--- Exercise prompt ---
Give the count of lines in the data that include the string "strongest", with no added remarks.

--- Data to process ---
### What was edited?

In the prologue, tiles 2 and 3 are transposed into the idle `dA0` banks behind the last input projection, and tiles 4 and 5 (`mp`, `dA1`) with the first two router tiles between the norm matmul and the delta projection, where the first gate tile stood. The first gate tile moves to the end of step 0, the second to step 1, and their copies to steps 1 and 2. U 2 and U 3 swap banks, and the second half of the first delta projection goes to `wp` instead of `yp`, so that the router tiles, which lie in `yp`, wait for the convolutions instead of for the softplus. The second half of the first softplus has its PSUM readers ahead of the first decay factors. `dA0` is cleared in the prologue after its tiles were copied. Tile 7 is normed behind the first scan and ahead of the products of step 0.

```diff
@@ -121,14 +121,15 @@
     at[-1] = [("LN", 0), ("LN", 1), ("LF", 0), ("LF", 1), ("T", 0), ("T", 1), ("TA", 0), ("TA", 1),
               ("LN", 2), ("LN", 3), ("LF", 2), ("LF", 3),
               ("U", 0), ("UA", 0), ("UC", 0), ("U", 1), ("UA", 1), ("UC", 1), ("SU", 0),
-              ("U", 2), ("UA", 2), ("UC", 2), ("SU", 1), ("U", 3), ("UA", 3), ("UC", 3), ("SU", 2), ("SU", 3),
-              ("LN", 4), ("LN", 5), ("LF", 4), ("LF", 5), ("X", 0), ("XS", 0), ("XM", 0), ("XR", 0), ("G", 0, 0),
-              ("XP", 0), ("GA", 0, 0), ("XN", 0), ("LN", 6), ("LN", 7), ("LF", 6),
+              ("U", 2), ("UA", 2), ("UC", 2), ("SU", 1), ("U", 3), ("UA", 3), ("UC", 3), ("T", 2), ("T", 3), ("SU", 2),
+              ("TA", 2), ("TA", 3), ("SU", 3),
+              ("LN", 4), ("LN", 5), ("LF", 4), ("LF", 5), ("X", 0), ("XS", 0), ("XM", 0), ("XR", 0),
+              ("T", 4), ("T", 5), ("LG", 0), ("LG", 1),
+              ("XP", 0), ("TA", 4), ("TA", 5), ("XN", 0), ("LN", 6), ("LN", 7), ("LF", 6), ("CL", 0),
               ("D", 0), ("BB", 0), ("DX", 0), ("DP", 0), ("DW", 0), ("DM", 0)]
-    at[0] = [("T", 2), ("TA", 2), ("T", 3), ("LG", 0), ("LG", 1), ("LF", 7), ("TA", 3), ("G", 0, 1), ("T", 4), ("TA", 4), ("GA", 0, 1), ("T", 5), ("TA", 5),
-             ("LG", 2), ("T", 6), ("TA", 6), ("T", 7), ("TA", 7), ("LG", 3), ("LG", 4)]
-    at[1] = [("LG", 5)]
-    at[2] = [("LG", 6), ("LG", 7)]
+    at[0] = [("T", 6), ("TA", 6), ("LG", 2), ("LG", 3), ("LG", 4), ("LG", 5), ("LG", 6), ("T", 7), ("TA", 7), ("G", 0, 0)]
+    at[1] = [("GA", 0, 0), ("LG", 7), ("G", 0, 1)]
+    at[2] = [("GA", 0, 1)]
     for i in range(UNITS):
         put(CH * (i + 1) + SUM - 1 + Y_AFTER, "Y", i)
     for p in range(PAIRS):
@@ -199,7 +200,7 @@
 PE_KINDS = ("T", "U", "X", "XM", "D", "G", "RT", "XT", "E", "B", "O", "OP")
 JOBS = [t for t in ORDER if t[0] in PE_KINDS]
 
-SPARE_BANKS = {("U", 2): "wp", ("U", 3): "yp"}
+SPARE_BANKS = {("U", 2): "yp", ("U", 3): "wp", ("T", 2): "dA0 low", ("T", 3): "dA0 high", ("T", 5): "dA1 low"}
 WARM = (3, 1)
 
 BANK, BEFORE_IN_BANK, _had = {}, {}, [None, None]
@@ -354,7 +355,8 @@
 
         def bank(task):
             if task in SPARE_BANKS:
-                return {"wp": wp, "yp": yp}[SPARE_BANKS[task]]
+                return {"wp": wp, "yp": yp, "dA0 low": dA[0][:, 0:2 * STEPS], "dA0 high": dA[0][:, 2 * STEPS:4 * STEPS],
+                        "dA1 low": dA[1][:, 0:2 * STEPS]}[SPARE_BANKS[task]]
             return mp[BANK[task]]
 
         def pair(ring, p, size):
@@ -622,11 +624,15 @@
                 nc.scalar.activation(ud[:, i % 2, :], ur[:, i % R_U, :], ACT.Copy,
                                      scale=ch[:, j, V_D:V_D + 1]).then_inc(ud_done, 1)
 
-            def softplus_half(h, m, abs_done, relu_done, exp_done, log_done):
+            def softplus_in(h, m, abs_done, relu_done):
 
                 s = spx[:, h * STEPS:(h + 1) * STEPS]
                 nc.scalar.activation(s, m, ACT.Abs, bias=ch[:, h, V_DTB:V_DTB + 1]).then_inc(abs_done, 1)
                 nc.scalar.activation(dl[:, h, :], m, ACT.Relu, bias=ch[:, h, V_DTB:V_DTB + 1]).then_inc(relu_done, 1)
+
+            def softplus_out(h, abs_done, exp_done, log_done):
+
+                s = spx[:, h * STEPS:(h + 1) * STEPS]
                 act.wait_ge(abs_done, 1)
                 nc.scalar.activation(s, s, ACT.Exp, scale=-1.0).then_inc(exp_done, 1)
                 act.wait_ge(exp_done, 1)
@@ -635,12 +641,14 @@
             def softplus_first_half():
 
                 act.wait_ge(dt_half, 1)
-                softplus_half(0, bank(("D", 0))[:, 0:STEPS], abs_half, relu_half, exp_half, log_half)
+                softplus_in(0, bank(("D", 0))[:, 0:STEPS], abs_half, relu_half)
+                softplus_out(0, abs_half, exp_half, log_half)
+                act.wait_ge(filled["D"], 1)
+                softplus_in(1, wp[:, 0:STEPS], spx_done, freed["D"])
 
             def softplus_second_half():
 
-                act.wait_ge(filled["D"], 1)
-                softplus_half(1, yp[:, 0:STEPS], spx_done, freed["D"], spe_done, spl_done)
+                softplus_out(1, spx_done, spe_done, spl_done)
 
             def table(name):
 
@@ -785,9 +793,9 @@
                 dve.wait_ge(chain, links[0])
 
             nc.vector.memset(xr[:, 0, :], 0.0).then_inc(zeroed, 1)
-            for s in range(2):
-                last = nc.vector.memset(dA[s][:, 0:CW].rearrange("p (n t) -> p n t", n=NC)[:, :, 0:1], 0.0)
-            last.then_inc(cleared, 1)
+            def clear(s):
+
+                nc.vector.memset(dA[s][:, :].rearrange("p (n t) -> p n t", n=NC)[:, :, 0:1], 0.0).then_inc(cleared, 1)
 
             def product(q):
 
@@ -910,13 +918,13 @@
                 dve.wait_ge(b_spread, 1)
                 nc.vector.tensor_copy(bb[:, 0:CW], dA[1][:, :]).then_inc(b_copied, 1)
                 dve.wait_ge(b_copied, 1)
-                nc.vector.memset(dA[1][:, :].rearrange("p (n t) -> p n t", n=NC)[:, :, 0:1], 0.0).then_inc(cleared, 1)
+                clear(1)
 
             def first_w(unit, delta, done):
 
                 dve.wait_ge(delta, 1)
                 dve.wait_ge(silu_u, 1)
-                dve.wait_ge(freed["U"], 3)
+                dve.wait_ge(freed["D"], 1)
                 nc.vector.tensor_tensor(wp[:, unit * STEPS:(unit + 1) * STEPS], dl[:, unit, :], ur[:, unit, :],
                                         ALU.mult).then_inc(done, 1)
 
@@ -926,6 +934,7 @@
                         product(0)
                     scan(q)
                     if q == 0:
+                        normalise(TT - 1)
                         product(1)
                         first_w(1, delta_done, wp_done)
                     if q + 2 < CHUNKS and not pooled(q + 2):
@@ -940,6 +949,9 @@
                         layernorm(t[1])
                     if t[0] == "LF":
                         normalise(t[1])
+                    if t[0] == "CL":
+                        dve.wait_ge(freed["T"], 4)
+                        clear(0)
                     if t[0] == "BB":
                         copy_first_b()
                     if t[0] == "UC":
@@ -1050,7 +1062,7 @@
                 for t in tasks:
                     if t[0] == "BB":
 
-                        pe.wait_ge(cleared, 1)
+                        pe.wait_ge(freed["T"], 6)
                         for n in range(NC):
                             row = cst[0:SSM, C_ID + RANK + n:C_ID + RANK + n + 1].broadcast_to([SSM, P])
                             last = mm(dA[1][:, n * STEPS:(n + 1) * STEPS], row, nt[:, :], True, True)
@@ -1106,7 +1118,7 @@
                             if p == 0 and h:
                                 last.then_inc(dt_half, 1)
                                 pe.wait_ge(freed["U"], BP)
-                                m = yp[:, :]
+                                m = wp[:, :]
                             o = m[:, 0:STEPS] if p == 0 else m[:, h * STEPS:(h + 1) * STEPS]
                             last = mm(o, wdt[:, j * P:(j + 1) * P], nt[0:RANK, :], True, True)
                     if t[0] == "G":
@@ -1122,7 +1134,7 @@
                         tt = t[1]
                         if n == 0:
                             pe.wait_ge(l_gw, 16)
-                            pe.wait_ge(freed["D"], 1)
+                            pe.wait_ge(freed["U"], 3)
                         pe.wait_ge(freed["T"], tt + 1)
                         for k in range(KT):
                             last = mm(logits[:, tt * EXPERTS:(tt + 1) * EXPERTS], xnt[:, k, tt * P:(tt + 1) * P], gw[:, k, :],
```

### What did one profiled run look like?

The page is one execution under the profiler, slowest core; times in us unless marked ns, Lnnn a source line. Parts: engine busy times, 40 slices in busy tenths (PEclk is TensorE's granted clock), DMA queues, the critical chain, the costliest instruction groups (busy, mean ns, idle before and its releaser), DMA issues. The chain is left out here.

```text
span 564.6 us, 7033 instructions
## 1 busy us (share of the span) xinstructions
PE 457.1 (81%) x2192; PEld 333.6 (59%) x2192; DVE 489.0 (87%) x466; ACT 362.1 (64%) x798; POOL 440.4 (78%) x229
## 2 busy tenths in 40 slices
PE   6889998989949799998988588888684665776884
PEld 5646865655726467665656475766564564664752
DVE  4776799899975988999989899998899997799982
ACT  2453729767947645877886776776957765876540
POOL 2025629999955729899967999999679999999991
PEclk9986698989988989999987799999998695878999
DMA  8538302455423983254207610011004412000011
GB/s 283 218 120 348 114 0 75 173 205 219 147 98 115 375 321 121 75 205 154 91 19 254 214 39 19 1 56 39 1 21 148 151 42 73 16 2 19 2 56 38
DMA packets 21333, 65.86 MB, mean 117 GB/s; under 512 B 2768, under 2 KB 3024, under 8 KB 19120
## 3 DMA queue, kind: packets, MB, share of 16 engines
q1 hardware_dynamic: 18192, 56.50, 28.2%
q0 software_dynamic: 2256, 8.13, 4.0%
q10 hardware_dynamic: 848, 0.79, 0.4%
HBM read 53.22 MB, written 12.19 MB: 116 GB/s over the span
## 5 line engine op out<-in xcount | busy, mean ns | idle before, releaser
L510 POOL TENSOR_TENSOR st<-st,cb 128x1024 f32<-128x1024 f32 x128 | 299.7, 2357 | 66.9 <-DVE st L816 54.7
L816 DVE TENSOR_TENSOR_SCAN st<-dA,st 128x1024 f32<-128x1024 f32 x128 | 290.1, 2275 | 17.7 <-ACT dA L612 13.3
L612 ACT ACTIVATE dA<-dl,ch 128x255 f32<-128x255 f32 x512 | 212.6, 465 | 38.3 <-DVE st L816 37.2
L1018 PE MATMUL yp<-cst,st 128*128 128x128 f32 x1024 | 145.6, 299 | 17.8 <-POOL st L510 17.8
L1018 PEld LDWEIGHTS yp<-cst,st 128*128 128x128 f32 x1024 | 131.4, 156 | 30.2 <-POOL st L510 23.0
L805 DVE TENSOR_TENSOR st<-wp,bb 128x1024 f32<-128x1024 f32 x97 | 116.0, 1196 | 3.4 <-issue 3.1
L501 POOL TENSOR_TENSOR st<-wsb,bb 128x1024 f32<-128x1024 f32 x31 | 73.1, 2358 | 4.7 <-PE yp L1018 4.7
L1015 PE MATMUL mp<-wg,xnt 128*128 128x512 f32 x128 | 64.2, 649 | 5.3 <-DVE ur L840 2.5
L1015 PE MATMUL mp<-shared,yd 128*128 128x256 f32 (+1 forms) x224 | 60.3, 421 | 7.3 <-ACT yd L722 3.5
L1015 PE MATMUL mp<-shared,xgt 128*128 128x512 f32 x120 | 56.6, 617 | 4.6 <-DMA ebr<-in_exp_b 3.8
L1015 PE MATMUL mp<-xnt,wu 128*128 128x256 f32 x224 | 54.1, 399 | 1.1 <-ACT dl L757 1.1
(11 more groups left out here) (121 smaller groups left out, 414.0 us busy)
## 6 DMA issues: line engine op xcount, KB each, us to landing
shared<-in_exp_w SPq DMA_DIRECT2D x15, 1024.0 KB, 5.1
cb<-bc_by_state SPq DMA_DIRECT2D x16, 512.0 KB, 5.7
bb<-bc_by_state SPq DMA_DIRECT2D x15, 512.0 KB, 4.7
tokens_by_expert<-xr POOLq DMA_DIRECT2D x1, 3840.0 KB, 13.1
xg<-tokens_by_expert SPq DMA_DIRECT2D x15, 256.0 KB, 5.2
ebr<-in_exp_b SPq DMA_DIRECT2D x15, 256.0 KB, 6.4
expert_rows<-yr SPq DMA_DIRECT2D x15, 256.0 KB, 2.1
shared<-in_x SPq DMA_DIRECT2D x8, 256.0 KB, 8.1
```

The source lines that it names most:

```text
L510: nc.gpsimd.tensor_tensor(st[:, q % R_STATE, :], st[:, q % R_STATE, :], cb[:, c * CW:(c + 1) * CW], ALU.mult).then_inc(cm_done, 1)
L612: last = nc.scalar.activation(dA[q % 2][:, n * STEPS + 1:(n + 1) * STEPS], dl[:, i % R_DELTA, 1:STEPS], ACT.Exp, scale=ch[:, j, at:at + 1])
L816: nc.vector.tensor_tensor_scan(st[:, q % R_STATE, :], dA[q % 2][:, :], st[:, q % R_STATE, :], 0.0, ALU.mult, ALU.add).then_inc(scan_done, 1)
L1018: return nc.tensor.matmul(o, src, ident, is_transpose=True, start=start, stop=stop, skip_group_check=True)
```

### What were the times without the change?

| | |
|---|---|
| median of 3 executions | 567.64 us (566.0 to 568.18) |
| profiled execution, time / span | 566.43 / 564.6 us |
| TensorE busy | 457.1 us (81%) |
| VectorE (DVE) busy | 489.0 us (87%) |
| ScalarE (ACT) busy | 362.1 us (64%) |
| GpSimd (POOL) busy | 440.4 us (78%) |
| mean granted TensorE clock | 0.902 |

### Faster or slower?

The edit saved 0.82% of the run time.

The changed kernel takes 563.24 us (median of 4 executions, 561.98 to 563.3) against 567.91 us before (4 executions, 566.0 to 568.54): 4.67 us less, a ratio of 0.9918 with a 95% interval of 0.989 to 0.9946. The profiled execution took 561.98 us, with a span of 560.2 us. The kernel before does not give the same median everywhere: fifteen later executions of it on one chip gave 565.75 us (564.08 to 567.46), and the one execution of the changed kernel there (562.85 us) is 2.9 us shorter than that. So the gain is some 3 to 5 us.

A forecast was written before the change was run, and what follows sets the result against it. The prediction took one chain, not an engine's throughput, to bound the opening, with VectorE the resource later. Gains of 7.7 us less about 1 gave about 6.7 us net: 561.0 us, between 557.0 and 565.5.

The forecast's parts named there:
* * *
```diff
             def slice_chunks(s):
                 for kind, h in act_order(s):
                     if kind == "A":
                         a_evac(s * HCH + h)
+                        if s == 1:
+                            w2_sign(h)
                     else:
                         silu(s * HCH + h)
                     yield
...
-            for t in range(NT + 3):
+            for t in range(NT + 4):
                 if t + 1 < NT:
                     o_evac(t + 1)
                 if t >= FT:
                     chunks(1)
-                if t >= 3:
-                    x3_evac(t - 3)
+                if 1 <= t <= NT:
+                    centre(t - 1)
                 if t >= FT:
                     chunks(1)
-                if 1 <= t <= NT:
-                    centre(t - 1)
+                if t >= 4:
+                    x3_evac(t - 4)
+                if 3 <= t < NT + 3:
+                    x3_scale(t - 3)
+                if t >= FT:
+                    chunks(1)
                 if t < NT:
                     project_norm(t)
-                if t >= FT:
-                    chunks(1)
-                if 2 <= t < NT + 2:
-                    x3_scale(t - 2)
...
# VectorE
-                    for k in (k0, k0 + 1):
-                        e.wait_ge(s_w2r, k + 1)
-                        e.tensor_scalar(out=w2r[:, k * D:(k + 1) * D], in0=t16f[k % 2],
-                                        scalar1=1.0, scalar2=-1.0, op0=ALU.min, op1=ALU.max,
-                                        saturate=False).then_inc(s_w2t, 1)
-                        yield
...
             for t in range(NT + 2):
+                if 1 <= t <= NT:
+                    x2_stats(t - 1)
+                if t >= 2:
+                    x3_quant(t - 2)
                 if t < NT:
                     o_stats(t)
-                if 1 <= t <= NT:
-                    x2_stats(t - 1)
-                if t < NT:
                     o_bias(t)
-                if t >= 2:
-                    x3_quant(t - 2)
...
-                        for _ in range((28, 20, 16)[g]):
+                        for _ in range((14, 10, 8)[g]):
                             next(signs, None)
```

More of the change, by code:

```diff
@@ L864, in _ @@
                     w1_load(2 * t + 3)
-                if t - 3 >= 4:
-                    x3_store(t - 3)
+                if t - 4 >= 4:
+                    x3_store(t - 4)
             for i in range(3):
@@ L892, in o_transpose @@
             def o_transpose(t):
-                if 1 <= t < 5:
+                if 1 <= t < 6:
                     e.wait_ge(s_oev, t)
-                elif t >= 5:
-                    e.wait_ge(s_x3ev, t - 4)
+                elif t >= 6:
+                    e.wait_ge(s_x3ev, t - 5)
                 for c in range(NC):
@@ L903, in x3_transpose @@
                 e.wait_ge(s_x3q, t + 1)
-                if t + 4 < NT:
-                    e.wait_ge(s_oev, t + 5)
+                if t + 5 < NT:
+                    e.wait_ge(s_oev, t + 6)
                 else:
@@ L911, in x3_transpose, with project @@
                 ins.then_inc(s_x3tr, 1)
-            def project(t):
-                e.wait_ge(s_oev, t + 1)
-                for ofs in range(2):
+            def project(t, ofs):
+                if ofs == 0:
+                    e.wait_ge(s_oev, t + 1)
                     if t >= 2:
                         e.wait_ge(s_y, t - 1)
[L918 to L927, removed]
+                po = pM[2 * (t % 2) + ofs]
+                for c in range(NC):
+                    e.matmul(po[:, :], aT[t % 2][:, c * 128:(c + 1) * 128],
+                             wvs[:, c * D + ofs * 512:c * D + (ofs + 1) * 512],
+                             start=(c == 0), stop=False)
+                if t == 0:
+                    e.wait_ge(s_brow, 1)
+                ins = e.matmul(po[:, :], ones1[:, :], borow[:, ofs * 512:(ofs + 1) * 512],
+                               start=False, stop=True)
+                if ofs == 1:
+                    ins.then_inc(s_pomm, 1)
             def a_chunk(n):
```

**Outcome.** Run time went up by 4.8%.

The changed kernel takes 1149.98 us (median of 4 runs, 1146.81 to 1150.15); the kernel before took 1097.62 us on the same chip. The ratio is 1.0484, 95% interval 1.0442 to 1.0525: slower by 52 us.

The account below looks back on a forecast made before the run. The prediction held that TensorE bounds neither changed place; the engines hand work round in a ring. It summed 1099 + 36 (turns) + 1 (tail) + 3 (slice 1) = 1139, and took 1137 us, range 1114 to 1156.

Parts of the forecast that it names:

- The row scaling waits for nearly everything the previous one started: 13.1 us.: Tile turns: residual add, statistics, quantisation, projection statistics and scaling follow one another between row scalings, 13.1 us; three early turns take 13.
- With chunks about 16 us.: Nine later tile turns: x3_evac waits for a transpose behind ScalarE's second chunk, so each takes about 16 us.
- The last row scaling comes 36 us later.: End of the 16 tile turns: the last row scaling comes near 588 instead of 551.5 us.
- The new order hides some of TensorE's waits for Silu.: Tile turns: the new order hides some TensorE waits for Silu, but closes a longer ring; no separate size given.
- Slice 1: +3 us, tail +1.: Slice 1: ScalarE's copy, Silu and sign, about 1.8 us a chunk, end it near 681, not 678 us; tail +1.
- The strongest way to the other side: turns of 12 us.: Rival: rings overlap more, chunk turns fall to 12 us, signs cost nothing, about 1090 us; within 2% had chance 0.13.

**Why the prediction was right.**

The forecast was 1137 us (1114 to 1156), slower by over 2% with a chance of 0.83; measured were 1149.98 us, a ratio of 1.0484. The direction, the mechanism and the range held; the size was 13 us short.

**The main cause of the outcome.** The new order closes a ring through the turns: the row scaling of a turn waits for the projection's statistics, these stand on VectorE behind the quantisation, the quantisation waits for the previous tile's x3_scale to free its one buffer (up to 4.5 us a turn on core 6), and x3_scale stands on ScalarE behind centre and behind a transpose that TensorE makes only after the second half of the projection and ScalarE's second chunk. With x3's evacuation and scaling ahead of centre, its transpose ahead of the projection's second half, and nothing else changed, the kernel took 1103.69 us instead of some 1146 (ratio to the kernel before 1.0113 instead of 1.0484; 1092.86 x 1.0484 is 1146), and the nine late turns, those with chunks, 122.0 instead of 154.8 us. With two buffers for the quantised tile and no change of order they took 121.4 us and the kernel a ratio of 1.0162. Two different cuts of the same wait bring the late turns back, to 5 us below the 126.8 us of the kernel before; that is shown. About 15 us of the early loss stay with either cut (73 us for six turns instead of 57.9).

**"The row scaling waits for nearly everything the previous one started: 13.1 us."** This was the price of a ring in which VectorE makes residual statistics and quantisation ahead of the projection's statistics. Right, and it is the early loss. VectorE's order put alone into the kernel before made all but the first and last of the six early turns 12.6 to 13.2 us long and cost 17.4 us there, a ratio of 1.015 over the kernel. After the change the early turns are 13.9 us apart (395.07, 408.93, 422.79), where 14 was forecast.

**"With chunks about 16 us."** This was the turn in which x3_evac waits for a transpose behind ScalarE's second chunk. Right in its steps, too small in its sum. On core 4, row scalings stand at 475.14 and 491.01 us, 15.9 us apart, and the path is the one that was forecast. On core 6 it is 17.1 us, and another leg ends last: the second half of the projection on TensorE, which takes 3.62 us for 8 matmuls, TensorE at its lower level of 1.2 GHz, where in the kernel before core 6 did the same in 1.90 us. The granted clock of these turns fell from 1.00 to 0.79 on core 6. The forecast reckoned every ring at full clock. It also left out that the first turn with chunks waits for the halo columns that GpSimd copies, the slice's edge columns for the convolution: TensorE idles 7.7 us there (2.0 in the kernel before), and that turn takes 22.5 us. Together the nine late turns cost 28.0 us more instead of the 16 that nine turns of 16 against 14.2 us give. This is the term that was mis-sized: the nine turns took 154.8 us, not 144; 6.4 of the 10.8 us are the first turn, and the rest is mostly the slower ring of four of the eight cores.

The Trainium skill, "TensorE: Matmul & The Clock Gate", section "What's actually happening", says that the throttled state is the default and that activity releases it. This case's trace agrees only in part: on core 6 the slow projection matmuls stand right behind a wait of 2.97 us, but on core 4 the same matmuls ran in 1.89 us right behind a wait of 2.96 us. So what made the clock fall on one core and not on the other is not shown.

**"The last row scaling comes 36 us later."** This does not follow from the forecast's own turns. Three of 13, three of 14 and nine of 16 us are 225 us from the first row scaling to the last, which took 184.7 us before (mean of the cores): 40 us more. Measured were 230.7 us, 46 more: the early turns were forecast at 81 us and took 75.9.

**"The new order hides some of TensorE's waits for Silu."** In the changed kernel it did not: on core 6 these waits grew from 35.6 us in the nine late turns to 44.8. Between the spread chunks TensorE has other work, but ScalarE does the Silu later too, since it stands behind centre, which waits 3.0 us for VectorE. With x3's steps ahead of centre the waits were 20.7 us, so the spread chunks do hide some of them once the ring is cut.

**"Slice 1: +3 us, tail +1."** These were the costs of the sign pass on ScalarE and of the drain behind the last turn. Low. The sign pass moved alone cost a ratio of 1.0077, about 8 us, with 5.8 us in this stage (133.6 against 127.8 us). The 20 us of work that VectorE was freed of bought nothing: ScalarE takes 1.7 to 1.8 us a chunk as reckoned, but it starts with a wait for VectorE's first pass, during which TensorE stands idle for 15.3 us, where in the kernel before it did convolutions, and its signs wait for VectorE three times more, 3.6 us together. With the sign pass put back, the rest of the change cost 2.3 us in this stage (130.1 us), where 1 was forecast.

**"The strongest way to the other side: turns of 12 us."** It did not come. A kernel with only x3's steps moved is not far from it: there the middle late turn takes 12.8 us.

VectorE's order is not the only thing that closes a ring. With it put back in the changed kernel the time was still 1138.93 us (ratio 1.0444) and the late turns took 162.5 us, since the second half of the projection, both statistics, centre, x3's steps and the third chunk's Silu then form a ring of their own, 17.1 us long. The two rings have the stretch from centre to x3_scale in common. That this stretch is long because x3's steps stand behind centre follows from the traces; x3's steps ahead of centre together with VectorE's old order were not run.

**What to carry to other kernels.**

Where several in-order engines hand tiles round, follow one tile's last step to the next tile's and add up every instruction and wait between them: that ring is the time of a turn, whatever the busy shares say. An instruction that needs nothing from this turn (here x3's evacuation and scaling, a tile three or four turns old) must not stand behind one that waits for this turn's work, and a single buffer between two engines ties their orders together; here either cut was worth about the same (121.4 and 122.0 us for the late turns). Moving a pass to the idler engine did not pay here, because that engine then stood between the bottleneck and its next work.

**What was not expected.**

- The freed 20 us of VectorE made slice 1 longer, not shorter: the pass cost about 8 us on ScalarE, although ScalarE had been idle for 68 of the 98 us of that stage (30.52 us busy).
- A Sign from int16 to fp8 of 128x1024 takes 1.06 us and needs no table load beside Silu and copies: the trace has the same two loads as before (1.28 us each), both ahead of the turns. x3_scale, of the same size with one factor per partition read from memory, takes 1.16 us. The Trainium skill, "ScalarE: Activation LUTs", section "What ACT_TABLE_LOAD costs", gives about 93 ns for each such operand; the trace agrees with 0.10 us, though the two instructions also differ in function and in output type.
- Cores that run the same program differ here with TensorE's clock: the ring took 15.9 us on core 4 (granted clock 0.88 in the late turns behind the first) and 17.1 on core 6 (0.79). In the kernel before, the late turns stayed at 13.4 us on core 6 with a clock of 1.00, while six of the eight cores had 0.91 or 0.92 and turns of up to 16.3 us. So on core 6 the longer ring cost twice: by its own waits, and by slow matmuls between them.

--- Result for this task ---
2